Your assignment: Which lines of the entries contain the word "earlier"? Please list them.

Provided records:

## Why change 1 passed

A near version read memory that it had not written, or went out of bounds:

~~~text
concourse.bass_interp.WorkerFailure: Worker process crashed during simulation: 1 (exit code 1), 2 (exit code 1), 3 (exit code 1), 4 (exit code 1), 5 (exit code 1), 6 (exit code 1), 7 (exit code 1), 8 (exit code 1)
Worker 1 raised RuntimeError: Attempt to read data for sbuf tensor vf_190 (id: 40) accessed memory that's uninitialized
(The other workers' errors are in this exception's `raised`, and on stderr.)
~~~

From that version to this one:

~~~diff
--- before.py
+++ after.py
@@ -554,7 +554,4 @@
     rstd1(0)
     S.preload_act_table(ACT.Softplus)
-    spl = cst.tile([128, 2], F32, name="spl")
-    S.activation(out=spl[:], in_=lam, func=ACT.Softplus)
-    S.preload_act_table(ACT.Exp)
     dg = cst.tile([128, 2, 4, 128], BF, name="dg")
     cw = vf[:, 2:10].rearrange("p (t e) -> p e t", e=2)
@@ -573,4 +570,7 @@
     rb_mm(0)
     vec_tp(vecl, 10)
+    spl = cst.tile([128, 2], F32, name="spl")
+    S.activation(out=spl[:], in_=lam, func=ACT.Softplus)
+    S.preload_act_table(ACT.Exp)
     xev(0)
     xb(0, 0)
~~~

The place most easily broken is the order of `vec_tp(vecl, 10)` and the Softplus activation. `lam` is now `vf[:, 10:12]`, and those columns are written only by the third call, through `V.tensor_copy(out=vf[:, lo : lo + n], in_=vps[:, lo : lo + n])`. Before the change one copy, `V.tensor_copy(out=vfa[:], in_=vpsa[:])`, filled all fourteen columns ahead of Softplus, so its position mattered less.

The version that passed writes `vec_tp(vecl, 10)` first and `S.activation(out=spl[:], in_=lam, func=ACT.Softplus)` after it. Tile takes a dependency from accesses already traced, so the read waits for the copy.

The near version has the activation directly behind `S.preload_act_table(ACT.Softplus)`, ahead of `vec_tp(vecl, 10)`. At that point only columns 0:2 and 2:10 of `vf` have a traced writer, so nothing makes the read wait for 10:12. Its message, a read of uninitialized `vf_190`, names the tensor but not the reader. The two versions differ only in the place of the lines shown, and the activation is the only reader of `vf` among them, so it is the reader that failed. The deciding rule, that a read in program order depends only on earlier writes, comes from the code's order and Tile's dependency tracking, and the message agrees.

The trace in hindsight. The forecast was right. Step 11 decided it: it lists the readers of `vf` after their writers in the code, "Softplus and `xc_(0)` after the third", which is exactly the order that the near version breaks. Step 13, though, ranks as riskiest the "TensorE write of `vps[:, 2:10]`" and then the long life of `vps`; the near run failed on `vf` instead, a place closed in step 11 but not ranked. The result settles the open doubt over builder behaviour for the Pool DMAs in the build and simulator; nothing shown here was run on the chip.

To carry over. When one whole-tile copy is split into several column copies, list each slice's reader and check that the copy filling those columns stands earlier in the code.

--

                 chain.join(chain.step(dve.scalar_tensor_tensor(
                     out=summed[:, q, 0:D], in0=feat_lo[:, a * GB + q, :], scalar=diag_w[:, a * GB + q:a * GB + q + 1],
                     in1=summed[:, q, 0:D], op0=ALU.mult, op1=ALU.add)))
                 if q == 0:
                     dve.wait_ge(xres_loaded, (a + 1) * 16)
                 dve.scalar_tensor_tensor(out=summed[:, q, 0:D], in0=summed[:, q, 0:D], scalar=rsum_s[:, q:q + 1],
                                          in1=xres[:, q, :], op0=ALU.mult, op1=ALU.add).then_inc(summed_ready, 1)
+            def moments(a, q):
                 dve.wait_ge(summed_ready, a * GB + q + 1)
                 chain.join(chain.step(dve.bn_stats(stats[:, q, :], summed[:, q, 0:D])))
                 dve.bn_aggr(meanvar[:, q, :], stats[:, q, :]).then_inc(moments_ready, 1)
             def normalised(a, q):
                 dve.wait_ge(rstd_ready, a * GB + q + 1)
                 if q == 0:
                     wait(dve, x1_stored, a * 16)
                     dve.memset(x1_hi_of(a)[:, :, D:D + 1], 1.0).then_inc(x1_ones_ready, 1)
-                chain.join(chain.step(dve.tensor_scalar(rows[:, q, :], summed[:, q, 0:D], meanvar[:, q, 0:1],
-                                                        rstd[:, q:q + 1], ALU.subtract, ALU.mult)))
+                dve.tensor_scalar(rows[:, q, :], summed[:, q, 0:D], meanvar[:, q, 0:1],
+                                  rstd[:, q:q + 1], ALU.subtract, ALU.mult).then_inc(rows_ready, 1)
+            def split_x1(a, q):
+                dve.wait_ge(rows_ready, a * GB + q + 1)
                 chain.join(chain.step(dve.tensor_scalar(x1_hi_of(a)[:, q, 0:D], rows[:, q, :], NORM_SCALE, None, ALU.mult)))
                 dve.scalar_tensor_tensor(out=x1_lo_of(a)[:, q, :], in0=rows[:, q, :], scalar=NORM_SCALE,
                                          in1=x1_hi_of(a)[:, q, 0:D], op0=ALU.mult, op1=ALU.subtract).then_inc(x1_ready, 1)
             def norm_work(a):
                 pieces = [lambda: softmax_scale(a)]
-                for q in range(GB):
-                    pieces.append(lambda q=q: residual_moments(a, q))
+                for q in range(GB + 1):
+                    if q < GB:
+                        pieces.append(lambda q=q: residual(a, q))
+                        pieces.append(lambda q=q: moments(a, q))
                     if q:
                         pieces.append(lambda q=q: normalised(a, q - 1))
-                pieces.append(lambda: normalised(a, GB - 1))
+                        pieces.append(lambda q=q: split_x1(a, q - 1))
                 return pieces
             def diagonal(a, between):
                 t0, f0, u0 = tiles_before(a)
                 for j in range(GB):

Solution to the problem:
The near version has the activation directly behind `S.preload_act_table(ACT.Softplus)`, ahead of `vec_tp(vecl, 10)`. At that point only columns 0:2 and 2:10 of `vf` have a traced writer, so nothing makes the read wait for 10:12. Its message, a read of uninitialized `vf_190`, names the tensor but not the reader. The two versions differ only in the place of the lines shown, and the activation is the only reader of `vf` among them, so it is the reader that failed. The deciding rule, that a read in program order depends only on earlier writes, comes from the code's order and Tile's dependency tracking, and the message agrees.
To carry over. When one whole-tile copy is split into several column copies, list each slice's reader and check that the copy filling those columns stands earlier in the code.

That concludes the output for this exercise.